● TASK ITEM: Which lines of the records below contain the word "contention"? Copy each of them out.

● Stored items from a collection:

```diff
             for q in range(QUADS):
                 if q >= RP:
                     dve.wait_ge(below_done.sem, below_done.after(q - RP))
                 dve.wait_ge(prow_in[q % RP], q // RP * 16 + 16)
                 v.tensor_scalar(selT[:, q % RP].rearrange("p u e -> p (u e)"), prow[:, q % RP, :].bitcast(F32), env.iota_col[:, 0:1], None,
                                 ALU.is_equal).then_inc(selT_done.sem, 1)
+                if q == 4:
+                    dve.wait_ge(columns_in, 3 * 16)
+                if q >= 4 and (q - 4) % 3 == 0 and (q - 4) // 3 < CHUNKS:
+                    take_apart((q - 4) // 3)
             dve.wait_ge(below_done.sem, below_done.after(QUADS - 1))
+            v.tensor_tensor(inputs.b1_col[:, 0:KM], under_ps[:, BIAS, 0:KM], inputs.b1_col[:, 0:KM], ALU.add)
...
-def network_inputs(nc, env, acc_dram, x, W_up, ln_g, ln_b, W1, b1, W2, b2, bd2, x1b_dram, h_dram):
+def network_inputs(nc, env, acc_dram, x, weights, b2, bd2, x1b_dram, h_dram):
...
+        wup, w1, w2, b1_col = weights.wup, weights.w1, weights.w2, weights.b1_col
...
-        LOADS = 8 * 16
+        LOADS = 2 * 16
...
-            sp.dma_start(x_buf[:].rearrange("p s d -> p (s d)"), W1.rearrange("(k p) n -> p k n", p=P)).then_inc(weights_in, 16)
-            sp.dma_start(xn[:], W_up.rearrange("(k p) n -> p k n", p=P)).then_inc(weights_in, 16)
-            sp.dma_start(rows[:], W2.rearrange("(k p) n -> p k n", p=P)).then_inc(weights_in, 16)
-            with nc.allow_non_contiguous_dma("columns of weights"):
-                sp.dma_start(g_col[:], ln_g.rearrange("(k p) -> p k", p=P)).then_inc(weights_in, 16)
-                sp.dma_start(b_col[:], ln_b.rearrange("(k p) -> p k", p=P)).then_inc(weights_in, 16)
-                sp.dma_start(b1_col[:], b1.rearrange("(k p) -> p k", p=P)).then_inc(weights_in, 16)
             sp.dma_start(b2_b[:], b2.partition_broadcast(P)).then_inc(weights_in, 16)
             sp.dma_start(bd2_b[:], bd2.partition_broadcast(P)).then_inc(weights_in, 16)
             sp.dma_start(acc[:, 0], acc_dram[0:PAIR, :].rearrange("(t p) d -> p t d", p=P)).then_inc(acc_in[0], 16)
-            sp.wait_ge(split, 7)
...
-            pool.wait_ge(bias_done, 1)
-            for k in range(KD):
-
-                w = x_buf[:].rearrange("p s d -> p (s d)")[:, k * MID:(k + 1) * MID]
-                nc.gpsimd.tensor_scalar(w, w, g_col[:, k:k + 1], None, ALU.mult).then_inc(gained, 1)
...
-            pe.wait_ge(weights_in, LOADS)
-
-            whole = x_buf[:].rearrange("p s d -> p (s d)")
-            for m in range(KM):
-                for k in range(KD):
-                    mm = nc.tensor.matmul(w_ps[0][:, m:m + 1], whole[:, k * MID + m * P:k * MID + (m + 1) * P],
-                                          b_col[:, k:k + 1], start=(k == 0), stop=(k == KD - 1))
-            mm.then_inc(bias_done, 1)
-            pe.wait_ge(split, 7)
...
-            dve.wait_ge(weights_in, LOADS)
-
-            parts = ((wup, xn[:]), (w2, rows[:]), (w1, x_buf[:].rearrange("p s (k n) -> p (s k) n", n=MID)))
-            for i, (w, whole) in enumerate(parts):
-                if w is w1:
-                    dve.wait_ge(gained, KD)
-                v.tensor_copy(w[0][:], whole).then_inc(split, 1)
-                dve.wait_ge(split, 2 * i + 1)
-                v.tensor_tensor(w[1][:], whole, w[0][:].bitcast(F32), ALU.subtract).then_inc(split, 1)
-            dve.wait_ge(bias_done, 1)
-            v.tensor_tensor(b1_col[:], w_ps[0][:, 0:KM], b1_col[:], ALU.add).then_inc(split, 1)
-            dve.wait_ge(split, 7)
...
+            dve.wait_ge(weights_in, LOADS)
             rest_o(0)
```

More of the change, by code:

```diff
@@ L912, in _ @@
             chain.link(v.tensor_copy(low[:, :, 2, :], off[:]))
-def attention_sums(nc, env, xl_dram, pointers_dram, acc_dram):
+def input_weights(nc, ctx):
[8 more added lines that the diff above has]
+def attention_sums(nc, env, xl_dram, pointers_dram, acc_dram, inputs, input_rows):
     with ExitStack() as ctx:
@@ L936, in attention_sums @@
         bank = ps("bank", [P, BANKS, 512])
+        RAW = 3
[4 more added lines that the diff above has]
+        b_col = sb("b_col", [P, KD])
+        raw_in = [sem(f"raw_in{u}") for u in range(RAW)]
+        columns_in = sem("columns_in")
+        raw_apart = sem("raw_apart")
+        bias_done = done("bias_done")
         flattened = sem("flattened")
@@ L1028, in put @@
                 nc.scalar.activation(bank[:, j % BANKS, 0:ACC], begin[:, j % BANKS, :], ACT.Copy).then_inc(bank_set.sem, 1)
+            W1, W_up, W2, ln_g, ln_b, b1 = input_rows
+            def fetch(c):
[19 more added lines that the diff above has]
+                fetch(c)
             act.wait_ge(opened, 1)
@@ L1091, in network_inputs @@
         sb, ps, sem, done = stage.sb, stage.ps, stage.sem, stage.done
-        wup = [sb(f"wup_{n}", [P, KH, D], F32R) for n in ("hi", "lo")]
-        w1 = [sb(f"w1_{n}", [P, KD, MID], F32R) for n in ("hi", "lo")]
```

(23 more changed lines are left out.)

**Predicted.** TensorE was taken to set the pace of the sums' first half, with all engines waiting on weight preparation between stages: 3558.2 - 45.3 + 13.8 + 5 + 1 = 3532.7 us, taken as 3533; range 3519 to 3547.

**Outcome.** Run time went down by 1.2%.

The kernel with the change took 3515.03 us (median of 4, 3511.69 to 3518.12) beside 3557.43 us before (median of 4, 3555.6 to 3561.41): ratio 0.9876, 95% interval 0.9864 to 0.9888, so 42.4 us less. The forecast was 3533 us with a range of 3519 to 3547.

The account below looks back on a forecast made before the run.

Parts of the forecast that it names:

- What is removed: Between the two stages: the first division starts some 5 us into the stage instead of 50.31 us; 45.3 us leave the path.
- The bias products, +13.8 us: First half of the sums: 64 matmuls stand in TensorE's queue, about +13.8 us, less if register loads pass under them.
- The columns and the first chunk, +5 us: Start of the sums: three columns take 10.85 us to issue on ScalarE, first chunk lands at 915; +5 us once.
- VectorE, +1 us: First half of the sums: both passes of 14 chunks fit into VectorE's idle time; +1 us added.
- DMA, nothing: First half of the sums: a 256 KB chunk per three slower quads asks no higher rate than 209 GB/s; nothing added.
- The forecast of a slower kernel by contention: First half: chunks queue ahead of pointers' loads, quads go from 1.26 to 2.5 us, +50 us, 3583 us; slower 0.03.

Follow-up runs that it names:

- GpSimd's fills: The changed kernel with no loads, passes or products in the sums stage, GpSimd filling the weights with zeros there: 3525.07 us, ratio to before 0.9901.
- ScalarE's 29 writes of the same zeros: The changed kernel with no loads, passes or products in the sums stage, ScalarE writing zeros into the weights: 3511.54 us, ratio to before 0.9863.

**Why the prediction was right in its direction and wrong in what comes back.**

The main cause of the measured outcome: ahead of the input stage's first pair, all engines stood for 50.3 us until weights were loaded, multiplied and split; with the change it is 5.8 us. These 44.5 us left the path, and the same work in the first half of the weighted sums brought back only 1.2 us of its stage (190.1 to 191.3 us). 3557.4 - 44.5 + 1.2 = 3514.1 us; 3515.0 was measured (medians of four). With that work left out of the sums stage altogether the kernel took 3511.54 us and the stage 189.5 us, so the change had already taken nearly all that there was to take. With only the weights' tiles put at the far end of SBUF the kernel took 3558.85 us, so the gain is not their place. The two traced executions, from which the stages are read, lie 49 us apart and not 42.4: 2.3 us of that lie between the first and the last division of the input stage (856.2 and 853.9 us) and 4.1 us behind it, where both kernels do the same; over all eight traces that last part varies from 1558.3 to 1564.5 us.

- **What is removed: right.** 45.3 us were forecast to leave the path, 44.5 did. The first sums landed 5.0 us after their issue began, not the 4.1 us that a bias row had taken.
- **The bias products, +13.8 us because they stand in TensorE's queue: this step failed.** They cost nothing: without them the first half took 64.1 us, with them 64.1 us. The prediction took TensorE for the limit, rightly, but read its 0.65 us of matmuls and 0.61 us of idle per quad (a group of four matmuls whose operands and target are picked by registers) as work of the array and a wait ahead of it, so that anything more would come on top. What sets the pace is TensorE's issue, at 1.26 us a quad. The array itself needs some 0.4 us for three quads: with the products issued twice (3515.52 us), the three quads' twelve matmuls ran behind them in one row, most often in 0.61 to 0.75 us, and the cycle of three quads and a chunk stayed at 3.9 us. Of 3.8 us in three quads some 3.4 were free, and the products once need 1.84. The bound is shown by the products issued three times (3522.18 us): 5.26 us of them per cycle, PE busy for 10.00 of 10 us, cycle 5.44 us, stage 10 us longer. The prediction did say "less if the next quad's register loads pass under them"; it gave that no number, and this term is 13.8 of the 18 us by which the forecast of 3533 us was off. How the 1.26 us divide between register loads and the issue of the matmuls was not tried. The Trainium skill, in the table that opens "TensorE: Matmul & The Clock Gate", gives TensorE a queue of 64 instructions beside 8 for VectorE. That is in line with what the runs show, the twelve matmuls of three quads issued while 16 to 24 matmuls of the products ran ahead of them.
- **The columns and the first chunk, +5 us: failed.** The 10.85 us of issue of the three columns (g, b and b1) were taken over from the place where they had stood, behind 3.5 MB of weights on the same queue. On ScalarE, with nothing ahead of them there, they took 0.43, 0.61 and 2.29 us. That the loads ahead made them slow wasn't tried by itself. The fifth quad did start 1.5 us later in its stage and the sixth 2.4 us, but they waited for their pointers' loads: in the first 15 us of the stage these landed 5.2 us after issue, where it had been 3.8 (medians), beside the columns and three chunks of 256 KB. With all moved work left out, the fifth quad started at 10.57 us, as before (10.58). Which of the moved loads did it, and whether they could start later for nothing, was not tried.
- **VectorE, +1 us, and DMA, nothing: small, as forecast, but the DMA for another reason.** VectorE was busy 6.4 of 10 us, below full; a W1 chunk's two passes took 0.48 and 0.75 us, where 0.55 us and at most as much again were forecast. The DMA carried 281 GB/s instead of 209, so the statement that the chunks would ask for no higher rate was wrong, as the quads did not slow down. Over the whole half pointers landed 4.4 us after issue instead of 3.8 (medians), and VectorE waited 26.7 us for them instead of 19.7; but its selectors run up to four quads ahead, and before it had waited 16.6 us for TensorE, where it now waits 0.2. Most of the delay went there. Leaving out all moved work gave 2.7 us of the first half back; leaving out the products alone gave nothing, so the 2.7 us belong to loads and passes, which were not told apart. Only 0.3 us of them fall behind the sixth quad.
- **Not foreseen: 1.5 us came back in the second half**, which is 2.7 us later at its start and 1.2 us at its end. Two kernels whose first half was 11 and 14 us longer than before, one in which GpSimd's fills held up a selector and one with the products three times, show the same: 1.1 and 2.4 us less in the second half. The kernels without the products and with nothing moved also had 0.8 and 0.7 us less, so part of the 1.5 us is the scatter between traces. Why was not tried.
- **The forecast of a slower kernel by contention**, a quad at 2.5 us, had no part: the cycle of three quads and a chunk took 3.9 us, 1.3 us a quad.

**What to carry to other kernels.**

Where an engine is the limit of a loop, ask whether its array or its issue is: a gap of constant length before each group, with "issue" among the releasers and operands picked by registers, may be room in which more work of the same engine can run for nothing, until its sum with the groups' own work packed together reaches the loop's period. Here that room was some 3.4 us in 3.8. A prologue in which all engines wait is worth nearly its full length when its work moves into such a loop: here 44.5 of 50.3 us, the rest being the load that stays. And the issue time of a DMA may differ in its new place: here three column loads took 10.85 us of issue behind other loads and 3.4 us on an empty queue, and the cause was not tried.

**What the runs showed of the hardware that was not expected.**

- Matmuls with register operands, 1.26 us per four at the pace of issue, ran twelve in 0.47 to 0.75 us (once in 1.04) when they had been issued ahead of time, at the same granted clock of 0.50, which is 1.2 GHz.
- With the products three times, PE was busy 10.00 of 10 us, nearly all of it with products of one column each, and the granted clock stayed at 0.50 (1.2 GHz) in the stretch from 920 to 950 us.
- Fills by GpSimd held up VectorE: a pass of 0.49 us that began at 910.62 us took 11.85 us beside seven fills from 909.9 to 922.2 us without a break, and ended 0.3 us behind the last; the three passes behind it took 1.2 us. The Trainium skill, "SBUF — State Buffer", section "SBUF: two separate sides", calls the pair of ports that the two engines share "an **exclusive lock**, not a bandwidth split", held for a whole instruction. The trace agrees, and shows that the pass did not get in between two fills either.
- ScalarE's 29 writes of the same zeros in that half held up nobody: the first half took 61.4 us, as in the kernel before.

...

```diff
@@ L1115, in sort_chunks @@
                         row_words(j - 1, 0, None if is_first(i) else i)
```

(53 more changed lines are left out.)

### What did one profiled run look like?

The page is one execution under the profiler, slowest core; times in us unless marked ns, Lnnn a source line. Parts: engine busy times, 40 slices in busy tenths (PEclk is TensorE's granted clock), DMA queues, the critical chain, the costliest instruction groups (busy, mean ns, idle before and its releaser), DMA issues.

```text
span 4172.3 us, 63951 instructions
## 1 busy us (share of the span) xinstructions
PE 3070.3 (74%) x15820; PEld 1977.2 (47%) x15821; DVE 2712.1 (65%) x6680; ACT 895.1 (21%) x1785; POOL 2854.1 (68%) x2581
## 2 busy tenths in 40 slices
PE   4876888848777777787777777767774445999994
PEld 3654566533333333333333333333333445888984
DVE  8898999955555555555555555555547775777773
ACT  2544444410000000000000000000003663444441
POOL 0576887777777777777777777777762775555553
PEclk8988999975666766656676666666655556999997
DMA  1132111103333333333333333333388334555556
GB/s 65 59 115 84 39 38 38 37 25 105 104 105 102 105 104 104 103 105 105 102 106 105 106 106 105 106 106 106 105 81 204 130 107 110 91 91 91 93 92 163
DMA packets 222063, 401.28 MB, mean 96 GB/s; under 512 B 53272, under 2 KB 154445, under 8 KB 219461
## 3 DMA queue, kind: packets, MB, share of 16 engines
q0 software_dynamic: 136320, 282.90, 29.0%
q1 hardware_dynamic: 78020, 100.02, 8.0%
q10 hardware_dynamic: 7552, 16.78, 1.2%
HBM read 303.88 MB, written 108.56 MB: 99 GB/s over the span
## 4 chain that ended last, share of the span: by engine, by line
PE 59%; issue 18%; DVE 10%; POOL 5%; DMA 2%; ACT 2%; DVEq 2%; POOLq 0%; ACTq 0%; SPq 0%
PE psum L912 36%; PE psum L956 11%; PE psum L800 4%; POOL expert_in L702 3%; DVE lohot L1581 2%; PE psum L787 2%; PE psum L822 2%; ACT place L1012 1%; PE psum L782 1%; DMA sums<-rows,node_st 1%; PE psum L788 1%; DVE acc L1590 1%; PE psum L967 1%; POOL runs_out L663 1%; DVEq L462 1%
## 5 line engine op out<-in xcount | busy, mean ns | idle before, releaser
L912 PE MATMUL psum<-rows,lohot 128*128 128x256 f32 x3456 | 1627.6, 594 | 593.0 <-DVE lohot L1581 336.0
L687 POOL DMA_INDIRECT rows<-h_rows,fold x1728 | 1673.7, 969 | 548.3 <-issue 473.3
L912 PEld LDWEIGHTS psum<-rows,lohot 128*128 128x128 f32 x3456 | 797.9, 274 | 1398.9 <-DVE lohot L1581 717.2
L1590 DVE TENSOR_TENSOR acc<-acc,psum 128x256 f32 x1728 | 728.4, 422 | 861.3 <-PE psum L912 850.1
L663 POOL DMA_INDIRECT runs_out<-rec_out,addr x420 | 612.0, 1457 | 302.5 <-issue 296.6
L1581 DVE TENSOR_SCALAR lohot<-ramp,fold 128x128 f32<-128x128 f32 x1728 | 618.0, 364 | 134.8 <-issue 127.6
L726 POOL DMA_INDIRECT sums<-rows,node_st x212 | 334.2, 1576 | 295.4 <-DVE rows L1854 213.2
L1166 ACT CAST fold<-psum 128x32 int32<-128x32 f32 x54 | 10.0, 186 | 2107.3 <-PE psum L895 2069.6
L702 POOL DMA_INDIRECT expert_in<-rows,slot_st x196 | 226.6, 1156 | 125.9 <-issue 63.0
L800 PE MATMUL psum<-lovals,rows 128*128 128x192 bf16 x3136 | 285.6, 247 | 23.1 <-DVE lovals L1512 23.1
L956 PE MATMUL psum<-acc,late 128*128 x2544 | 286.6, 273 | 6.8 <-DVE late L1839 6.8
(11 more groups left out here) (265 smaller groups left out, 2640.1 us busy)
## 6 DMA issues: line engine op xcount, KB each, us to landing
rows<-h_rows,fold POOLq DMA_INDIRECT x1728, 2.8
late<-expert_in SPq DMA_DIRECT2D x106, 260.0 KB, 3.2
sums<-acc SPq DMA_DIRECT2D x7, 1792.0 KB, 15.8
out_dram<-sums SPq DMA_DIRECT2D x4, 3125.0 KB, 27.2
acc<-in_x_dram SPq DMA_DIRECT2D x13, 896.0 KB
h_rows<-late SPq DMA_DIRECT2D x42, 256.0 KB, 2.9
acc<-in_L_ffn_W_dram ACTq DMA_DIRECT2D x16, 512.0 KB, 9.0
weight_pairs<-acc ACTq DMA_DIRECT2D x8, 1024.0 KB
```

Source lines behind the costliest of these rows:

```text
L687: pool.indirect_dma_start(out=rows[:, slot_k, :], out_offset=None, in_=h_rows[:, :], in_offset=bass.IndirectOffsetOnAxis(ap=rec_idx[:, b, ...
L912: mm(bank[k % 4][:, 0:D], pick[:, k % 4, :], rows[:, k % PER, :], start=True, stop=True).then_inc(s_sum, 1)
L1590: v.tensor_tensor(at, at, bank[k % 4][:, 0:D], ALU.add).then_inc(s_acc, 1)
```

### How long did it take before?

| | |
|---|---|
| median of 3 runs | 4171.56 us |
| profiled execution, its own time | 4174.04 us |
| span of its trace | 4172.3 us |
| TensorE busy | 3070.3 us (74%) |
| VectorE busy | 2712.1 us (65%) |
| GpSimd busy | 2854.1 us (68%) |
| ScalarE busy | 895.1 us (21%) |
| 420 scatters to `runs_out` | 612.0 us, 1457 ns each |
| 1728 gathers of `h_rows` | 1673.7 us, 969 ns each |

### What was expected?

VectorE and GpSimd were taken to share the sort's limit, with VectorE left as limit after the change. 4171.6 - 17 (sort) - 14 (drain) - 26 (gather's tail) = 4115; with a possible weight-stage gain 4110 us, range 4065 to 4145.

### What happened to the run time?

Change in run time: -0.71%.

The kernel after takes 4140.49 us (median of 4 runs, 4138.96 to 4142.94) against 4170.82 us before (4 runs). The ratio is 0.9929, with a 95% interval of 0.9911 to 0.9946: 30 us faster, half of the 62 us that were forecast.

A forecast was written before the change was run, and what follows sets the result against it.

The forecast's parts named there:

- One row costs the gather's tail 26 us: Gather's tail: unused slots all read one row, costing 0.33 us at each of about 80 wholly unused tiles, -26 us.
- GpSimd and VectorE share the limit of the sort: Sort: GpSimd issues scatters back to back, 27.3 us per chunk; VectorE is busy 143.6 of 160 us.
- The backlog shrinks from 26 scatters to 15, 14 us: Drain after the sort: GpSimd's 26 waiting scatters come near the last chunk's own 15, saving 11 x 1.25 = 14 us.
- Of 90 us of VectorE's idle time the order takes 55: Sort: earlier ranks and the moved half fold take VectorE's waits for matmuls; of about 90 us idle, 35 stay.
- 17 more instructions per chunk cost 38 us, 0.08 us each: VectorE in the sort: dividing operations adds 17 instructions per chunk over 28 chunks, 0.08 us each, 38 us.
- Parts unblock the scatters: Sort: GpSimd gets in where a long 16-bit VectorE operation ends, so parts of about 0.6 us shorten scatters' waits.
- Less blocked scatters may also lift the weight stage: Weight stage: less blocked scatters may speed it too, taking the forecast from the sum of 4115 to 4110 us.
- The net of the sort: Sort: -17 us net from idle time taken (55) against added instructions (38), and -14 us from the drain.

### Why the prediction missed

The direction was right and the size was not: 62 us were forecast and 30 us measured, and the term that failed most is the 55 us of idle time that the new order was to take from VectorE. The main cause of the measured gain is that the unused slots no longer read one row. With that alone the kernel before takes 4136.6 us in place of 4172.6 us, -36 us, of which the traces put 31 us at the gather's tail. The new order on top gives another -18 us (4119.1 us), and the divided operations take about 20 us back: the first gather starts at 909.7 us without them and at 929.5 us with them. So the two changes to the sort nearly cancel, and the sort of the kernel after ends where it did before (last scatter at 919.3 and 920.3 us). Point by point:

● SOLUTION TO THIS EXERCISE:
- The forecast of a slower kernel by contention: First half: chunks queue ahead of pointers' loads, quads go from 1.26 to 2.5 us, +50 us, 3583 us; slower 0.03.
- **The forecast of a slower kernel by contention**, a quad at 2.5 us, had no part: the cycle of three quads and a chunk took 3.9 us, 1.3 us a quad.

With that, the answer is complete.